Each line with the string "ACTIVATE" is to be copied from the records below.

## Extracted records
########

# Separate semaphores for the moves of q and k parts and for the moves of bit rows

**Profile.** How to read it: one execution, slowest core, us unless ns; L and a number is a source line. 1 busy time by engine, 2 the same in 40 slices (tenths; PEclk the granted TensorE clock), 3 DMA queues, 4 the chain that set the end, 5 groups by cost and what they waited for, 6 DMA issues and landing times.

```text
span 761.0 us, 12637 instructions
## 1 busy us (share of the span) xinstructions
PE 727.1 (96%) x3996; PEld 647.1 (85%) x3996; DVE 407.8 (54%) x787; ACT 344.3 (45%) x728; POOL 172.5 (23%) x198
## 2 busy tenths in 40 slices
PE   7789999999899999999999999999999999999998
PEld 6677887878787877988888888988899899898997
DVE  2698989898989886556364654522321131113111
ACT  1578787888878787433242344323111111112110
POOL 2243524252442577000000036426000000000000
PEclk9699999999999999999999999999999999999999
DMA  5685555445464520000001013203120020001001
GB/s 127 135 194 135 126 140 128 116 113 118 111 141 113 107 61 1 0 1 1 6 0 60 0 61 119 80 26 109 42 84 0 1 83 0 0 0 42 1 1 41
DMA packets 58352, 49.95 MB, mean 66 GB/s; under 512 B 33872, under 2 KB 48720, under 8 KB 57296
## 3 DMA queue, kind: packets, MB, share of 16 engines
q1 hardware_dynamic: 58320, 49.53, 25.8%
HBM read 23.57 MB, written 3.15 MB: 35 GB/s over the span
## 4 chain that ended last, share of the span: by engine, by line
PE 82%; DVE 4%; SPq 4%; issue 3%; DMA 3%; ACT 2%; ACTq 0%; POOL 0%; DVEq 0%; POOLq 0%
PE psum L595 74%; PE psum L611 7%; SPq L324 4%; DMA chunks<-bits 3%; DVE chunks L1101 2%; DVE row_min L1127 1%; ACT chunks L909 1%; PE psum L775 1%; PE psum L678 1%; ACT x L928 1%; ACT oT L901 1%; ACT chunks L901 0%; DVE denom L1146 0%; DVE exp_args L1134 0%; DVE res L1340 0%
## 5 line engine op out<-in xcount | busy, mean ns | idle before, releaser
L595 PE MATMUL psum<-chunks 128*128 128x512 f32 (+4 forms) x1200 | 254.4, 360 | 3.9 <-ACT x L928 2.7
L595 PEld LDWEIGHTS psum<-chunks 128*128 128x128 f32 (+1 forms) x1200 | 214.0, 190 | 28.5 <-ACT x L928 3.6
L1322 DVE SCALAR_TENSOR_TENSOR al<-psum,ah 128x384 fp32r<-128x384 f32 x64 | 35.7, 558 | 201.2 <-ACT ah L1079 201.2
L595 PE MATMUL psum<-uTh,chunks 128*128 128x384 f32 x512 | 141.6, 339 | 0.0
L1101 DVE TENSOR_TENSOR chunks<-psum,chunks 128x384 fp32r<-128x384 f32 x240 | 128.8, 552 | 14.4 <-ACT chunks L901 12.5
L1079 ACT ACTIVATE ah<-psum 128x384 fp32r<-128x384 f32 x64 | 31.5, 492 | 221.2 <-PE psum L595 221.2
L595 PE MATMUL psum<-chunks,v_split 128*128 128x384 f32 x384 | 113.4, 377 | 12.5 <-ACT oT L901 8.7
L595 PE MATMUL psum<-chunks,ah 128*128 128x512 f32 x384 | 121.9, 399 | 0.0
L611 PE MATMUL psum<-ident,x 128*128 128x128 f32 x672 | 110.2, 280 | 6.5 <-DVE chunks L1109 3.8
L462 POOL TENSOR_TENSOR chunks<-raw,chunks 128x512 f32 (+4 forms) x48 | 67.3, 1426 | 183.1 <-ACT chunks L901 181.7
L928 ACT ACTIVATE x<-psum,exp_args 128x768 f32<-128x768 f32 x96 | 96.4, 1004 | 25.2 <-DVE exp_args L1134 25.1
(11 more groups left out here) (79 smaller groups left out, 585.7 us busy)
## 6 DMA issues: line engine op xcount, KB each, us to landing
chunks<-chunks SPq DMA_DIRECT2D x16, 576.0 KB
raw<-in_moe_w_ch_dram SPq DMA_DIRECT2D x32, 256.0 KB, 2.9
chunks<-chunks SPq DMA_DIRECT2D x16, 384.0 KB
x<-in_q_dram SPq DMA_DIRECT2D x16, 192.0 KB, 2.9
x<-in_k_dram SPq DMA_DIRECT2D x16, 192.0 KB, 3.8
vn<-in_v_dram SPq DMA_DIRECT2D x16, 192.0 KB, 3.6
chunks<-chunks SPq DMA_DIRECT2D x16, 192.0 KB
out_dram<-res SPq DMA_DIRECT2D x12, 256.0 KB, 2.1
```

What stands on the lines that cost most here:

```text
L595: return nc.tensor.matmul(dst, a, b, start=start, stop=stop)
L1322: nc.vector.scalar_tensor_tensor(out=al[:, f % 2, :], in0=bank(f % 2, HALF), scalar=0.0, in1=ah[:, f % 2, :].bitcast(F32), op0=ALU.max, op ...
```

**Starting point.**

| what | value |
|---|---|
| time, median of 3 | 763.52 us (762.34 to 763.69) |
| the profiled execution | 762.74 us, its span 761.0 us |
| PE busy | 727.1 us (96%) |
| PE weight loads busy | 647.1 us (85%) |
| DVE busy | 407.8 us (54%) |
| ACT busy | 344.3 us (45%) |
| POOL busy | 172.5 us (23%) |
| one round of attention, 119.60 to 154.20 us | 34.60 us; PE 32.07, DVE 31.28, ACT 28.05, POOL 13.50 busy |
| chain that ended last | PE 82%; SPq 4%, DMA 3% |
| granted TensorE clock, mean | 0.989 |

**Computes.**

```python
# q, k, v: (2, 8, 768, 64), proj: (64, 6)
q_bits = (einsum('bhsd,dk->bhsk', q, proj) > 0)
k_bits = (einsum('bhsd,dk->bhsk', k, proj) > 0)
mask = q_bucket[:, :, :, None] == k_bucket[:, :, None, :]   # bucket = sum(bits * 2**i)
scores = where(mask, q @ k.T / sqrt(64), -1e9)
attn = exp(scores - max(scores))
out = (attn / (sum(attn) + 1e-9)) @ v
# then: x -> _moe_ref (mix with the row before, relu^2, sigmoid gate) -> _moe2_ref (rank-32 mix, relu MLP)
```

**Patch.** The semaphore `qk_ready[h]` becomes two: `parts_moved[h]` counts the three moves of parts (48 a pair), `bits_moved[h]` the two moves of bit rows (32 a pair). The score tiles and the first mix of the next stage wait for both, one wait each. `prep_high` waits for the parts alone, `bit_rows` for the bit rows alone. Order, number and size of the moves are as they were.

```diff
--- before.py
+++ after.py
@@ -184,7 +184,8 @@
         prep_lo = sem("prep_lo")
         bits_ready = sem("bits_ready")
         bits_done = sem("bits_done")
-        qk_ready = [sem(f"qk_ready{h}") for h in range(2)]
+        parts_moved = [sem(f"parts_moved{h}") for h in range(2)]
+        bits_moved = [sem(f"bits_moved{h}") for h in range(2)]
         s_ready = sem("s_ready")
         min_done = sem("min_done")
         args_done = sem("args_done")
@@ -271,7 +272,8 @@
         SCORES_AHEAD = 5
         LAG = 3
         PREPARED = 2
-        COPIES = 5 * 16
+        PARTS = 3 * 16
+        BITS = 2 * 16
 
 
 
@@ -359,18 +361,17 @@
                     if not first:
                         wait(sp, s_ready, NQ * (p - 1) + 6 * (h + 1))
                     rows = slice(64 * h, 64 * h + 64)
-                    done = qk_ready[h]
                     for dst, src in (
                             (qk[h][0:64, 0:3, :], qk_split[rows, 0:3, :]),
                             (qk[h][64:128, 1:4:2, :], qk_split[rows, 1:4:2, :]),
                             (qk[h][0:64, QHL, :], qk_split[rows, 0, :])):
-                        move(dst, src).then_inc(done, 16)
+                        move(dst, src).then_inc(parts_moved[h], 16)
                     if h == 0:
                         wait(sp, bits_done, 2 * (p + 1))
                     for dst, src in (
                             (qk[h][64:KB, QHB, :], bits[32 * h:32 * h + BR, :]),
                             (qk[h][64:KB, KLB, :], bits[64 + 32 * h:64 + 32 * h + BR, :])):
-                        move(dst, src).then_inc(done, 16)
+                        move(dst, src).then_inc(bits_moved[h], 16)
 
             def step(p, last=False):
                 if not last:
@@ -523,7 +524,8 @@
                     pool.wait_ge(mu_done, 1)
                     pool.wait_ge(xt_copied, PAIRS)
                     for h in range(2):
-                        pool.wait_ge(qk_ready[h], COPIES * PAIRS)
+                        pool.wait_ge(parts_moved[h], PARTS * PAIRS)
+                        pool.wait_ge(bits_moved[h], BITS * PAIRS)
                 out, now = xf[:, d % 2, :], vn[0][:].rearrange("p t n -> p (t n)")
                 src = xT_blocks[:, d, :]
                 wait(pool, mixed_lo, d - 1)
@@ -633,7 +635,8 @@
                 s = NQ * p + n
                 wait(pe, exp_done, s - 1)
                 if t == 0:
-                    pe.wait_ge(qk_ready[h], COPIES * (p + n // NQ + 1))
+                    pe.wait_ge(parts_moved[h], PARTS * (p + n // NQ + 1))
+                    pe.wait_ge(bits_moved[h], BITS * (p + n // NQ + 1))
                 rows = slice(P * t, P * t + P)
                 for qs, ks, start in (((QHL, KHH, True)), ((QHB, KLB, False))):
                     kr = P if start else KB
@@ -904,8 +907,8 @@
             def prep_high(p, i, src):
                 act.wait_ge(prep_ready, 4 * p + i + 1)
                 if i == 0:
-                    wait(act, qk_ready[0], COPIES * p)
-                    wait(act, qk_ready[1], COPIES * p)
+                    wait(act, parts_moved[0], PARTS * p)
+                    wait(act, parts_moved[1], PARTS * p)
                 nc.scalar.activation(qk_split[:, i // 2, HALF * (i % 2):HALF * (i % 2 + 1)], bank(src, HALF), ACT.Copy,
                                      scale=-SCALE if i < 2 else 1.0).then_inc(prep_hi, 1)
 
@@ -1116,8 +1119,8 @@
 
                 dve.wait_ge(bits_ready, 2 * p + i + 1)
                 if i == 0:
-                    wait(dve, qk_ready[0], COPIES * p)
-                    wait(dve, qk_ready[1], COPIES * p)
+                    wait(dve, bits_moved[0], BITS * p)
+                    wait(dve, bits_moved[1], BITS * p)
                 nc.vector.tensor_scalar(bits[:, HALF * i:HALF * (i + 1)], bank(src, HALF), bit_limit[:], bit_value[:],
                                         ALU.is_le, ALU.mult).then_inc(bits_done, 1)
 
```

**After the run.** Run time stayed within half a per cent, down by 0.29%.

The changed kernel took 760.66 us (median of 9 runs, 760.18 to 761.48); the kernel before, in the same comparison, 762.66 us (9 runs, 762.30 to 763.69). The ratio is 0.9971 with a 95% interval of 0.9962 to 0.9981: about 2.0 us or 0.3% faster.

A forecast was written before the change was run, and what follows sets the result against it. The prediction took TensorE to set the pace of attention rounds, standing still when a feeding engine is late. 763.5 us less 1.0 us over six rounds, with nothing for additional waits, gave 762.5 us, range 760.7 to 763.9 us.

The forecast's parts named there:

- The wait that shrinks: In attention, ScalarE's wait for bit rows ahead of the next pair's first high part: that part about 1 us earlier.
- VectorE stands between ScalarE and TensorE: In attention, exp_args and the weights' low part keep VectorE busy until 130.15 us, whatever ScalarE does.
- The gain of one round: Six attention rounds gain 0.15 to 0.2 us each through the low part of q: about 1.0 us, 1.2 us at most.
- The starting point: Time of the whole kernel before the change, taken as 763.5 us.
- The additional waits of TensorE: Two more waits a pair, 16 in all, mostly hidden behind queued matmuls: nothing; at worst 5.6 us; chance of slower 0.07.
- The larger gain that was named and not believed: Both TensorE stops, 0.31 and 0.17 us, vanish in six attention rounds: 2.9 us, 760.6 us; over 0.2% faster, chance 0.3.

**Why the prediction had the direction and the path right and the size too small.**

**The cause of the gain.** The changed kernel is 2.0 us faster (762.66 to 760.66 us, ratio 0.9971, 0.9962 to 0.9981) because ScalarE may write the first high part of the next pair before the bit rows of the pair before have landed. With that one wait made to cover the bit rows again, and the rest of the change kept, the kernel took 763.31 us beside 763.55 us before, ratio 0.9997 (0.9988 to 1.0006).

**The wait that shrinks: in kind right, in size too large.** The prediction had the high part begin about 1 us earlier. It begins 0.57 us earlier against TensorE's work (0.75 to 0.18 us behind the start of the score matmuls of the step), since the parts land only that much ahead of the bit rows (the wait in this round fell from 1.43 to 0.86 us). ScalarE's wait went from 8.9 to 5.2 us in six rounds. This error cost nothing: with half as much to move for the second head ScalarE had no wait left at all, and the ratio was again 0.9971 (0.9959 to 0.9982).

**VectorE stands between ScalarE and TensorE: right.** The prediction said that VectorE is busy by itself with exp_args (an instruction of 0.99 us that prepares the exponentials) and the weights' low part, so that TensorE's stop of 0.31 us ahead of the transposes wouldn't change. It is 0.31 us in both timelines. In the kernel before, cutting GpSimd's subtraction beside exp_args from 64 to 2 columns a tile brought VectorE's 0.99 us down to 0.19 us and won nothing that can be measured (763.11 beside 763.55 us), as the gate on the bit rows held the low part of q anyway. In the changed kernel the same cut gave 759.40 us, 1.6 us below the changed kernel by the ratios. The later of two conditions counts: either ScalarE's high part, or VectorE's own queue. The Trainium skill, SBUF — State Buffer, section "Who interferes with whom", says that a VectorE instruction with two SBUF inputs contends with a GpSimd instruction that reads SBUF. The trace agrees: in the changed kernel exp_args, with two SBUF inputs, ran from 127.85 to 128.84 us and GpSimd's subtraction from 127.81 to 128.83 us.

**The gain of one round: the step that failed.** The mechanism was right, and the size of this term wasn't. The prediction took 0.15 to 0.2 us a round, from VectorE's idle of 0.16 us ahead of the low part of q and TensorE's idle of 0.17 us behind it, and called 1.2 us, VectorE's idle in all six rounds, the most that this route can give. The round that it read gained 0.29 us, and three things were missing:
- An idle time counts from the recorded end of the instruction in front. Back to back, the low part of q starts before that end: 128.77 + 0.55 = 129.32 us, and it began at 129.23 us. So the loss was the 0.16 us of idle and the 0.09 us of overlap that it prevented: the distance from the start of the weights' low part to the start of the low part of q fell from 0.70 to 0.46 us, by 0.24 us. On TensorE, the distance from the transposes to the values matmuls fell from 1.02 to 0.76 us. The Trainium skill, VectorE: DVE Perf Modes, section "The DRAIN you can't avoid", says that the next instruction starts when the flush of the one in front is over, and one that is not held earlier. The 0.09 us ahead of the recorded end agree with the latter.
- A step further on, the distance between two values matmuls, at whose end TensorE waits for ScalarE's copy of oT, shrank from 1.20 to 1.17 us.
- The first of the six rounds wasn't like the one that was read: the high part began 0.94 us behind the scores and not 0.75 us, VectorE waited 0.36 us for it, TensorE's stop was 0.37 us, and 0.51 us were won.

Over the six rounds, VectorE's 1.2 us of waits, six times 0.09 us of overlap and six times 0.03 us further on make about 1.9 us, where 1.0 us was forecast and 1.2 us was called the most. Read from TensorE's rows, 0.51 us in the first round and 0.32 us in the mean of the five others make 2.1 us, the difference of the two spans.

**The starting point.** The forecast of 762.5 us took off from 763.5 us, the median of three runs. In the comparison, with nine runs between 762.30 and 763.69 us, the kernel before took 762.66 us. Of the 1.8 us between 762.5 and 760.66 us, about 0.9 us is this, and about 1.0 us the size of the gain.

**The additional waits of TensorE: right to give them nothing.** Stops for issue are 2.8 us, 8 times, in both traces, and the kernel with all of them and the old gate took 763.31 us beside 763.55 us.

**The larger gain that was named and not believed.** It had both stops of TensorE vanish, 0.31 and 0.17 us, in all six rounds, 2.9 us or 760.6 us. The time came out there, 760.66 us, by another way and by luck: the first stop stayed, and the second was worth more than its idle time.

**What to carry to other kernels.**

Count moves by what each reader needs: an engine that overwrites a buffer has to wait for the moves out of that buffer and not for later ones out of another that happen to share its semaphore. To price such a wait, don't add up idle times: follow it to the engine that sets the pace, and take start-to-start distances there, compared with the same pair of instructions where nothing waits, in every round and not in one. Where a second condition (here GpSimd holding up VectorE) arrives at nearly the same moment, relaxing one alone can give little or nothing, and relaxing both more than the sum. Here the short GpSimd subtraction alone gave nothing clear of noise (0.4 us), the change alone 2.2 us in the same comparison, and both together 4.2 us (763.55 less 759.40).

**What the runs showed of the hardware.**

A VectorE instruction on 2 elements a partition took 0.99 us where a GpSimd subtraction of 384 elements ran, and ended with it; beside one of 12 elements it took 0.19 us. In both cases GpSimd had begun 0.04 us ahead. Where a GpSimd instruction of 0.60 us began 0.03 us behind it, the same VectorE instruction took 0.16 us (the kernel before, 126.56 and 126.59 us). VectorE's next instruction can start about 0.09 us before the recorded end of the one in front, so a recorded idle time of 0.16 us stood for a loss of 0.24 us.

########

## Reply
L1079 ACT ACTIVATE ah<-psum 128x384 fp32r<-128x384 f32 x64 | 31.5, 492 | 221.2 <-PE psum L595 221.2
L928 ACT ACTIVATE x<-psum,exp_args 128x768 f32<-128x768 f32 x96 | 96.4, 1004 | 25.2 <-DVE exp_args L1134 25.1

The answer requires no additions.